- Born: 1974 (age 51–52) Ol Lalunga, Narok County, Kenya
- Occupation: Indigenous activist
- Years active: 2005–present
- Organization: Paran Women Group
- Known for: Restoring forests in the Great Rift Valley

= Naiyan Kiplagat =

Kenyan indigenous activist (born 1974)

Naiyan Jebet Kiplagat (born c. 1974) is a Kenyan human rights activist. A member of the Okiek people from the Great Rift Valley, in 2005 she co-founded the Paran Women Group, an indigenous women's group working to address the impact of climate change, patriarchy and poverty on women living in the Mau Forest.

== Personal life ==
Kiplagat was born into an Okiek family living in the Great Rift Valley in southwestern Kenya. She is also connected to the Maasai people through marriage. She lives in Ol Lalunga, a village in Narok County, Kenya, by the Mau Forest, with her four children.

== Activism ==
The Mau Forest has experienced significant deforestation, leading to changes in seasonal rainfall patterns, impacting pastures and livestock. The situation for indigenous communities dependent upon the forest were further impacted by illegal land allocations and land grabs during the presidency of Daniel arap Moi, with women required to walk four kilometres in order to access water.

In 2005, Kiplagat co-founded the Paran Women Group, which advocates for land restoration in the Great Rift Valley. The term paran comes from a Maasai word meaning "come together to assist each other". Based in Ol Lalunga, the group represents 64 Okiek and Maasai women's groups, with over 3000 members working to improve water and food security. Paran originally supported women to make and sell traditional beaded necklaces; it has since developed to assist women to establish tree nurseries to sell trees for reforestation, in addition to constructing and selling environmentally friendly stoves using charcoal briquettes rather than firewood. In addition, Paran helps women to plant vegetables and legumes, keep beehives, and collect medical herbs, as well as establishing communal kitchen gardens.

The Kenyan government granted Paran access to 200 acres of the Maasai Mau Forest block, one of 22 blocks making up the Mau Forest Complex. It also received 100, 000 USD to restore degraded land in the forest from the Terra Fund. Paran announced plans to plant 150, 000 native trees by 2030.

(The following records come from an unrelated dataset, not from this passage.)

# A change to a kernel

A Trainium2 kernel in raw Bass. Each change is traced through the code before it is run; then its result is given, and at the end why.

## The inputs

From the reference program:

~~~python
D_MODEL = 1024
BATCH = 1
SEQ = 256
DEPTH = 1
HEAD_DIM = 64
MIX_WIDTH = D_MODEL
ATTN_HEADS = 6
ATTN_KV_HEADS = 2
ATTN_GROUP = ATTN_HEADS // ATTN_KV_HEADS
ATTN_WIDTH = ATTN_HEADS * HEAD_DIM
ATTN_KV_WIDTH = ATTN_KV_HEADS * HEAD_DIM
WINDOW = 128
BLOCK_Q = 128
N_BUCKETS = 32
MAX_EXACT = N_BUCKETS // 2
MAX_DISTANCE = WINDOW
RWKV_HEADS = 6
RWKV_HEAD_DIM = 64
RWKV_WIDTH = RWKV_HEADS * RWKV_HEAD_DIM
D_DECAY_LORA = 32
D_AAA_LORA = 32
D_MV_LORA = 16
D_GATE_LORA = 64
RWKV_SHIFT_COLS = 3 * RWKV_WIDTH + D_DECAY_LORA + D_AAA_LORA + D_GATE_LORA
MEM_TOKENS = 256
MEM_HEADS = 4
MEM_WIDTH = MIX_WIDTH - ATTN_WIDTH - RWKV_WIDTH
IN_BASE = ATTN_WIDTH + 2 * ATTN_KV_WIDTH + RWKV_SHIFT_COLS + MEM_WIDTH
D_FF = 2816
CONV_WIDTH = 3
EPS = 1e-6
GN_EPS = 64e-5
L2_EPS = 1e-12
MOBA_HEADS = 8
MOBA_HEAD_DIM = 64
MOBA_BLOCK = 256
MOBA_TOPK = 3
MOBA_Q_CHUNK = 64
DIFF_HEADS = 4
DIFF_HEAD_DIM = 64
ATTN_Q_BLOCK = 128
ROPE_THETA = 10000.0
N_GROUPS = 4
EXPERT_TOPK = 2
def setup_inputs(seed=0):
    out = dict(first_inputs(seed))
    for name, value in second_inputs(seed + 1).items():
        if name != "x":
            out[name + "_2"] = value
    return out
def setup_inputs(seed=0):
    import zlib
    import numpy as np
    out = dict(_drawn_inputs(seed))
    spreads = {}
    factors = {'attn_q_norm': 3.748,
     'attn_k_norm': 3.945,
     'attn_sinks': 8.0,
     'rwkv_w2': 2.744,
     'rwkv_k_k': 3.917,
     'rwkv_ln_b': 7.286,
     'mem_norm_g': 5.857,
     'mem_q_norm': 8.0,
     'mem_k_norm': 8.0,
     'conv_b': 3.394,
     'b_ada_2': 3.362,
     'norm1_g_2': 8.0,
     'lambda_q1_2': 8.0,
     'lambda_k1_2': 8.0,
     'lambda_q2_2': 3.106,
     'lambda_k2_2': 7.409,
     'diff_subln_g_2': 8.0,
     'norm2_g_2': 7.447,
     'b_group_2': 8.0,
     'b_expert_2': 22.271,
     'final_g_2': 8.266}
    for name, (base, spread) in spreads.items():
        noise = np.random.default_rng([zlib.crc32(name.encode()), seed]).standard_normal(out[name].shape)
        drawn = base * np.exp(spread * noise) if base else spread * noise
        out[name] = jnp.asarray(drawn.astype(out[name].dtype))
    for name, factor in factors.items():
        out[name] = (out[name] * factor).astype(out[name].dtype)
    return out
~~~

Kiplagat has criticised patriarchal norms in Kenya that prevent women from taking part in decision-making; she has described the oppression faced by indigenous women due to their gender and ethnicity as a "double marginalisation". Kiplagat supports women being involved in policy-making, budgeting, and planning, to ensure that they are gender-responsive. She recommends the use of indigenous knowledge to address the issue of climate change, and cited Paran's success as demonstrating that indigenous women can lead large-scale environmental restoration provided that they are given financial and technical support.

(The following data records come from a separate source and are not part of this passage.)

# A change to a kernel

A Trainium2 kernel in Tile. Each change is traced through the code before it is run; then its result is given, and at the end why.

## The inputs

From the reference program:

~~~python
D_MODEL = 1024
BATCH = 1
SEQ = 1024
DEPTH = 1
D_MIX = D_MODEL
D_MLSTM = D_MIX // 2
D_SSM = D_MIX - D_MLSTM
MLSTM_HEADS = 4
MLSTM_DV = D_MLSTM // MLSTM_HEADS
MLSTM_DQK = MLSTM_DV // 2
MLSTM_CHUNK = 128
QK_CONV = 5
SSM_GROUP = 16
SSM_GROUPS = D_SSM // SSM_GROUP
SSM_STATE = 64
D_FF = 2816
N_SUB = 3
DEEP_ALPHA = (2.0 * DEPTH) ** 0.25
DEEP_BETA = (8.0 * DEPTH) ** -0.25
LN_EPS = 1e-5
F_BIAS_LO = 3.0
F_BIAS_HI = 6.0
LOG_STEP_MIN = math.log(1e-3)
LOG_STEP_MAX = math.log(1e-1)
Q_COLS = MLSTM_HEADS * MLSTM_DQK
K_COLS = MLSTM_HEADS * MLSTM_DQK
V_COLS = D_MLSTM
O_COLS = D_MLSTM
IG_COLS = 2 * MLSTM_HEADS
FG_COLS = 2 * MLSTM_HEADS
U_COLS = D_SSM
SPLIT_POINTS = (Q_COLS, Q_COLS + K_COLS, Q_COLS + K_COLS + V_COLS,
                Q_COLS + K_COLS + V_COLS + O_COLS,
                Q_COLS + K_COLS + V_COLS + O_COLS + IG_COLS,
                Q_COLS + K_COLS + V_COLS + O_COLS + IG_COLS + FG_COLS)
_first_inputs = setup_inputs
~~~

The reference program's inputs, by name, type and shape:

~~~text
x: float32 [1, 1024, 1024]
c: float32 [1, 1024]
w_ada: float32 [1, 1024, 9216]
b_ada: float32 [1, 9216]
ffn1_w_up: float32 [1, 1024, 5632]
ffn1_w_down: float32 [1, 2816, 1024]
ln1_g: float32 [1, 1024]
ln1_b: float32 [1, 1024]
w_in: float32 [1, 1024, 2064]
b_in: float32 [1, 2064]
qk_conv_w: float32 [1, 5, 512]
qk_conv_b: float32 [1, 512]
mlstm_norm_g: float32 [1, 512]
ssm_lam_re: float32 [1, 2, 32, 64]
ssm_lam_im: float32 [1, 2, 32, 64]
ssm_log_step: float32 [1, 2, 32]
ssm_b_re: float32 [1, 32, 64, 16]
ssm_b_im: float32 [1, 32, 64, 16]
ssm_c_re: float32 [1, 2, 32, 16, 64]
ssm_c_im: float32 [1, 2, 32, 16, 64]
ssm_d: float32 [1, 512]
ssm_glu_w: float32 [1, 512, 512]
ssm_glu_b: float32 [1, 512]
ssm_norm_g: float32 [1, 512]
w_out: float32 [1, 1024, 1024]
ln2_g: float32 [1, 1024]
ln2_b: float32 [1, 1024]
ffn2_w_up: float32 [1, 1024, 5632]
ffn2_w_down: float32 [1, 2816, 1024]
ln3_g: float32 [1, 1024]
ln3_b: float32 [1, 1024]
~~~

Kiplagat is a member of the African Indigenous Women Organisation, as well as the Swedish International Agricultural Network Initiative's expert group on drylands agroforestry.

== Recognition ==
In 2019, Kiplagat received the Prize for Women's Creativity in Rural Life from the Women's World Summit Foundation. At the 2023 United Nations Climate Change Conference in Dubai, United Arab Emirates, Kiplagat accepted the Climate Award on behalf of the Paran Women Group in recognition of their "climate-smart agriculture". That same year, Paran won the Gender Just Climate Solutions Award. In 2024, Kiplagat received the Alnoba Indigenous Leader Award.